We all were, as the Mets socially distanced themselves from the Marlins on the scoreboard — well, unless you wanted a crisply played game that showcased the beauty of the baseball. If you showed up expecting that, sorry — there was a lot of dopey baserunning, questionable use of challenges and Mark Wegner serving as MLB’s latest walking advertisement for Robot Umps Now. And the game was a dreary slog, finally ending on the wrong side of the four-hour mark when a weary Franklyn Kilome got Jonathan Villar to lift a fly ball to mercifully fieldable right.
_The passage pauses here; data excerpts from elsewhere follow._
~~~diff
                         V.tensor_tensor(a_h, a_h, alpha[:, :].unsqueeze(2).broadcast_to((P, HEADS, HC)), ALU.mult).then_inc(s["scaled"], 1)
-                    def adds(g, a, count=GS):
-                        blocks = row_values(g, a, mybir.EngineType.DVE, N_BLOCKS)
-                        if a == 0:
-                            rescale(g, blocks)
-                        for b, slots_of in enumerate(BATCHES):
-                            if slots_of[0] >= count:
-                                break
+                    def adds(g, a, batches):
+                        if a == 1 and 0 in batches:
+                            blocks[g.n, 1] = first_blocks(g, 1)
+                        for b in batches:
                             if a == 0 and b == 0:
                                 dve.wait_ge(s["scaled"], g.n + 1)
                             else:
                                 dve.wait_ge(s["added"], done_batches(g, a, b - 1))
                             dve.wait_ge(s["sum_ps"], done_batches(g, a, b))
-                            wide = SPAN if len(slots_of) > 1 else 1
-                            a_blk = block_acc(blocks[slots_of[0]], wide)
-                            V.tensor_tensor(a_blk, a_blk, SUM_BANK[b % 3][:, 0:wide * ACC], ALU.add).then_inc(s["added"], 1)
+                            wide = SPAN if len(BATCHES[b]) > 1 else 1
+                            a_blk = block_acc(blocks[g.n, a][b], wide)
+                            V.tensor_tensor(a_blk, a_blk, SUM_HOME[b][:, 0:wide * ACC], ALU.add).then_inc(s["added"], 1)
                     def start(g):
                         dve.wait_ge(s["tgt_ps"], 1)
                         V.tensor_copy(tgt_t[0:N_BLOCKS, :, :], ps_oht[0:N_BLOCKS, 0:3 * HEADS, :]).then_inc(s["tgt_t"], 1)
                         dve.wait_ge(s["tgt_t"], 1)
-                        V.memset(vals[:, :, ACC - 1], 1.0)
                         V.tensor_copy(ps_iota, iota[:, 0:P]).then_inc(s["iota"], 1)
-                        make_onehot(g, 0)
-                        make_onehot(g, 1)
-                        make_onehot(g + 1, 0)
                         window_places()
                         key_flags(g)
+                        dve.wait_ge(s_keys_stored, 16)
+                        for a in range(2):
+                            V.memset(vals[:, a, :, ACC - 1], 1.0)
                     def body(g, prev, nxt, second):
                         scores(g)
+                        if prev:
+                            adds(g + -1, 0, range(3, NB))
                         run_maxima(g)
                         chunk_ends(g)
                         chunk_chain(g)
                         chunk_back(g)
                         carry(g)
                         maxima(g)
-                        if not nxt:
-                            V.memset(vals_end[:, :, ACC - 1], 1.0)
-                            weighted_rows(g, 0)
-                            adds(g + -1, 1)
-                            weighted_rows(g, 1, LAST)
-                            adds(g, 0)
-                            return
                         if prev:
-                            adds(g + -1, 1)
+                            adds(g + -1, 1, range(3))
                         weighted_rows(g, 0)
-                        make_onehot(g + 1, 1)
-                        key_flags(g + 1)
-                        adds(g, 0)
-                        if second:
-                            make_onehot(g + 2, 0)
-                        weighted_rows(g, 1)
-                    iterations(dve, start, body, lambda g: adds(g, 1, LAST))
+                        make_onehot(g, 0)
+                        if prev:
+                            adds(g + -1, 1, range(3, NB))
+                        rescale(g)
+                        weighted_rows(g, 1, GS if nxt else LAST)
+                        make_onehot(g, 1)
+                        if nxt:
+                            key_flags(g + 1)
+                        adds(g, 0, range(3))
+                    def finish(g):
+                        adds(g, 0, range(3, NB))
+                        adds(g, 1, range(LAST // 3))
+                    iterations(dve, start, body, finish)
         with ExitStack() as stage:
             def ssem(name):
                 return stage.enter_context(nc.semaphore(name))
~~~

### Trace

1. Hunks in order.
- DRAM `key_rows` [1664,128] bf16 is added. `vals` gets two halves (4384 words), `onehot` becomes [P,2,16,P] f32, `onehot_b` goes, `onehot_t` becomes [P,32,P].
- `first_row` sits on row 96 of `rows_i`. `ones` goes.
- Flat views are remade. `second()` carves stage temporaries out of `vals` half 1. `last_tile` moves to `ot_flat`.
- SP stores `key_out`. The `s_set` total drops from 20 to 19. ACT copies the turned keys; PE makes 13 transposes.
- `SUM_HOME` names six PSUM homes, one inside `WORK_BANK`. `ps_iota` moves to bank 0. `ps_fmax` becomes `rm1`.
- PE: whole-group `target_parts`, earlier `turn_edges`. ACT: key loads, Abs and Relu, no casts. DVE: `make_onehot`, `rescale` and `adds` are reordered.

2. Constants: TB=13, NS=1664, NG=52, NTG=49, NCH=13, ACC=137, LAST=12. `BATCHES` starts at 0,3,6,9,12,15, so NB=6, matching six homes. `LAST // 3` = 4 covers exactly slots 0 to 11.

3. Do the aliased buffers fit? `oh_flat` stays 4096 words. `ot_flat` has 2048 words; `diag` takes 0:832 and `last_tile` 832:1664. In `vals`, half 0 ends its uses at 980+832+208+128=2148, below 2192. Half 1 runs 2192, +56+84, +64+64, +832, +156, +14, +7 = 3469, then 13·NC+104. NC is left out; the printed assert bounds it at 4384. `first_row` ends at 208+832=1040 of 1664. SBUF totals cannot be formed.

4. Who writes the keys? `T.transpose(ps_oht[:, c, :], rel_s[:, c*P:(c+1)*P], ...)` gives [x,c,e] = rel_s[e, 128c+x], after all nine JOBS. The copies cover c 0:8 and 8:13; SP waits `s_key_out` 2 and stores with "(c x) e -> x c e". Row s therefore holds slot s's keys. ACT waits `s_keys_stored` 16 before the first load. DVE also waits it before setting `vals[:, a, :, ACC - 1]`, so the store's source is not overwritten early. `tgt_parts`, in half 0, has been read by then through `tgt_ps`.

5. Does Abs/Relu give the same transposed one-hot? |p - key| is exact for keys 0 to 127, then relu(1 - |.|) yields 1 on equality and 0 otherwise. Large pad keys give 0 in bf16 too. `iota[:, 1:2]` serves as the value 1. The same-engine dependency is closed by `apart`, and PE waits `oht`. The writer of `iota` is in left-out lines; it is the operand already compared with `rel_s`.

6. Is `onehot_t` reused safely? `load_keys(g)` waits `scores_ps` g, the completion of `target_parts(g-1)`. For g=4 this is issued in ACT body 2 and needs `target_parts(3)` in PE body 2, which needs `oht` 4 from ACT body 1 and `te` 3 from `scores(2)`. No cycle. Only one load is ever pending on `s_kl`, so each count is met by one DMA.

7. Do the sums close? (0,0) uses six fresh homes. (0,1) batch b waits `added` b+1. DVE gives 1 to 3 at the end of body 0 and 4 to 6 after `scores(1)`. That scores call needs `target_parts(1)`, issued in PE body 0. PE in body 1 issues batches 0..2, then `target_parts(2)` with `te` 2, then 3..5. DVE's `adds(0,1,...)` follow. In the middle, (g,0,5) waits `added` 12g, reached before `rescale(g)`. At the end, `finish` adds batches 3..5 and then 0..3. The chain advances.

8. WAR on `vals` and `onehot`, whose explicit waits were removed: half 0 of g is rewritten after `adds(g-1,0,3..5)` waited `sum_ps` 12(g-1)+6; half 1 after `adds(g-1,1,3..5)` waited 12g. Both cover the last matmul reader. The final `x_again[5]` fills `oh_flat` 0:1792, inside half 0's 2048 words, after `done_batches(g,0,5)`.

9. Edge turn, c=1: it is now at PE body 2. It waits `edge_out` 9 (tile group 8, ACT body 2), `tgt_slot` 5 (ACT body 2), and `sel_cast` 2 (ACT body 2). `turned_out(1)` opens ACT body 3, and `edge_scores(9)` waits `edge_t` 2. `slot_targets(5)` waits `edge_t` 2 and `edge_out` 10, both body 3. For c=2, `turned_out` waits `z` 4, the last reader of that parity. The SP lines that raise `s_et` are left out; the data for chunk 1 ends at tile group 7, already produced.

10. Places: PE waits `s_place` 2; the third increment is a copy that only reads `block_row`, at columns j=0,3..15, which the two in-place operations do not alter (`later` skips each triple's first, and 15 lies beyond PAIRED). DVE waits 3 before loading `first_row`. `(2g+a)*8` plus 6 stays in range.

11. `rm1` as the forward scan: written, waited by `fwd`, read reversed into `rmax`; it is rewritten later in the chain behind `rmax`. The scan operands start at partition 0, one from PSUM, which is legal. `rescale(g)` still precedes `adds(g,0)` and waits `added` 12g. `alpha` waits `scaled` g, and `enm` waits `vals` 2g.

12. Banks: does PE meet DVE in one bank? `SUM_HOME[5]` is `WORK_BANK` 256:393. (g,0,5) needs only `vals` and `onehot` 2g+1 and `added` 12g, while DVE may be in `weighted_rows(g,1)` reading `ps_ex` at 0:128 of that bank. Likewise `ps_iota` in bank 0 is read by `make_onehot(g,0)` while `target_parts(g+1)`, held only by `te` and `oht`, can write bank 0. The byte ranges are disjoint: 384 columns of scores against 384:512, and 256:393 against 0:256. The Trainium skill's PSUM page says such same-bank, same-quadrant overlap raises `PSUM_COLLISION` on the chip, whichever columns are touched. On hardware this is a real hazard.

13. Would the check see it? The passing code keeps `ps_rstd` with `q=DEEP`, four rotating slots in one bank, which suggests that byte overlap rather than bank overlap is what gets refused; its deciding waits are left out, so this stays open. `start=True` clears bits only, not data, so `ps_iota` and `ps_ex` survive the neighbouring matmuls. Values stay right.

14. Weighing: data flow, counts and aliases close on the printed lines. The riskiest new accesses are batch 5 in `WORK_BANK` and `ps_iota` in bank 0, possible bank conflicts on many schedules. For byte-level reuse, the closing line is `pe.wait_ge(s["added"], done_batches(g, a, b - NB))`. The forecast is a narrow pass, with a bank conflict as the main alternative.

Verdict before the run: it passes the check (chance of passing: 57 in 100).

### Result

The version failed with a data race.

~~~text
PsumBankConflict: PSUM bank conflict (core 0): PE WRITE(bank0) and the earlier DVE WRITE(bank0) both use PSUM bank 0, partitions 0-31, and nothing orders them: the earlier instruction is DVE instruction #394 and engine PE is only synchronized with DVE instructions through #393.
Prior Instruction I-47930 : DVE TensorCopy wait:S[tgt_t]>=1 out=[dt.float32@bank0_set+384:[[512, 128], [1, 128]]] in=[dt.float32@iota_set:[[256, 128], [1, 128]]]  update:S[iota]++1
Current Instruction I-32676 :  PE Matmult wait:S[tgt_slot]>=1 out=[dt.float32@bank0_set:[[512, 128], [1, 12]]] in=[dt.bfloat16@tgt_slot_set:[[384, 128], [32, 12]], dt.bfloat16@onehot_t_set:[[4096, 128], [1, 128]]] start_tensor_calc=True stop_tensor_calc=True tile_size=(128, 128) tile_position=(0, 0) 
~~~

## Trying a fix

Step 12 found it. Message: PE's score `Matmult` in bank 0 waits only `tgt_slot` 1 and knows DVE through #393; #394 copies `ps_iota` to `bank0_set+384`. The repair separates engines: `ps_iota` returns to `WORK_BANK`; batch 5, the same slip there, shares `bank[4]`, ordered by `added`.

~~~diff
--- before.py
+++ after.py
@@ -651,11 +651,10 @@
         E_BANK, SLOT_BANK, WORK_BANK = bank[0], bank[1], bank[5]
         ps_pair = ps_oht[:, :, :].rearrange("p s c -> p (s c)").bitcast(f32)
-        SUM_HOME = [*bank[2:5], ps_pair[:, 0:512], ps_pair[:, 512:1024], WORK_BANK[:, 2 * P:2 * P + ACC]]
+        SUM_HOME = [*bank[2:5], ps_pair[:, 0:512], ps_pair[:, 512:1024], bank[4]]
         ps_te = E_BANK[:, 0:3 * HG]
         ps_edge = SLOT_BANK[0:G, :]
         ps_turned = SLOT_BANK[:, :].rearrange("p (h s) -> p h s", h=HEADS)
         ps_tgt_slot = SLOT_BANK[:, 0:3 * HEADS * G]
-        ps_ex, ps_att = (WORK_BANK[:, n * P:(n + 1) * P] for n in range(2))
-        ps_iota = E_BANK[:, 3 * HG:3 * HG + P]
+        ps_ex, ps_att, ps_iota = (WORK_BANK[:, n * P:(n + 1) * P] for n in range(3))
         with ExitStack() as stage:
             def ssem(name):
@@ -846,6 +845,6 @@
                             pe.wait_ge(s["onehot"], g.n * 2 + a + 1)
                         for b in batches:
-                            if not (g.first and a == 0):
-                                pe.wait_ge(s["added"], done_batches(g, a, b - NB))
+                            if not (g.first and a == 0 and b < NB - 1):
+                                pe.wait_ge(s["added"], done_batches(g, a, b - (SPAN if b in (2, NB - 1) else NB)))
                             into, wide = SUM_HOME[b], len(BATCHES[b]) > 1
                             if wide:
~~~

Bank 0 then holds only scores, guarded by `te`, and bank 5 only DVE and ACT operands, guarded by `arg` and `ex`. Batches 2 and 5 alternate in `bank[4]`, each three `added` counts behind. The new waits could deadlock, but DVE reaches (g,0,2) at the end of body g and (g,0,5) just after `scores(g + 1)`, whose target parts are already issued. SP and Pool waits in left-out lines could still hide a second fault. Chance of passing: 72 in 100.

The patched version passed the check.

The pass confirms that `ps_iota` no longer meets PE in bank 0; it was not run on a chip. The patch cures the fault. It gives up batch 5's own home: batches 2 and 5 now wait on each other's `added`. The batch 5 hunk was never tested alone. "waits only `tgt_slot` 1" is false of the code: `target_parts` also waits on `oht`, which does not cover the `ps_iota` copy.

Kilome didn’t pitch particularly well but did yeoman duty in sparing the bullpen further harm, if you don’t count Seth Lugo having to warm up. (I bet Lugo would say that counts.) Kilome got the save; Chasen Shreve got the well-deserved win for saving the collective blue and orange bacon by capably relieving Gsellman. Meanwhile, the Marlins were a mess, culminating with poor Logan Forsythe pressed into duty to throw Guillormesque gas in the ninth. (Forsythe didn’t fare as well, surrendering a run.)

The Mets are … an odd club. The starting pitching we figured would be their strength not so long ago has been shredded, but the bullpen looks improved, there are actual defenders available for infield work, and the hitters have been unlucky enough that a simple regression toward the mean ought to bring better results. It would be odd if the Mets slipped into the lower ranks of the playoffs because of their bullpen arms instead of those of their starters. But everything’s odd this year, isn’t it? Why not hope a little oddness could actually be a good thing?

A reminder: Share your tale of Game Six!

4 comments to Remember Laughter?

  • Daniel Hall

    Just saw the box score and Pete and Cano hitting a few bombs, and just dropping in to say that I always look forward to the Mets playing in Miami if only for the paragraphs like the second in today’s post. =)

    I don’t see the Mets going anywhere; they have yet to play any of the good teams in the AL East. And I don’t see them faring too well.

    There is hope though, that after wherever the train wreck ends up, at 23-37 and behind the Fish (my bet) or with a #8 seed and swiftly humped in three games by the Dodgers (possible, but a long shot), I hope the fallout won’t land on Rojas, and the Mets will get an actual GM instead of Brodie Dynamite, who has done ENOUGH damage to the franchise.

    Btw, 37 losses in this season would be almost exactly 100 losses in a normal year.

  • chuck

    Is it me, or are Gary, Keith, and Ron yukking it up quite a bit more this year than they normally do? Not that it’s a bad thing. The clothesline with the M&Ms was priceless.

    • Seth

      They are covid-drunk.

      I don’t mind that, but I do wish they’d shut up about Zack Wheeler already. He’s not a Met anymore, so going on about his talents, for a fan who’s sad about losing him, it’s just sticking the knife in, and twisting it.

  • Dave

    Hitting against Double-A pitching is just what the Mets’ bats needed. Yes, I know one of these Marlins premies will win the 2025 Cy Young, but it’s nice to tee off them for now…especially since the last time these two teams played the Mets made some of these children look like Koufax.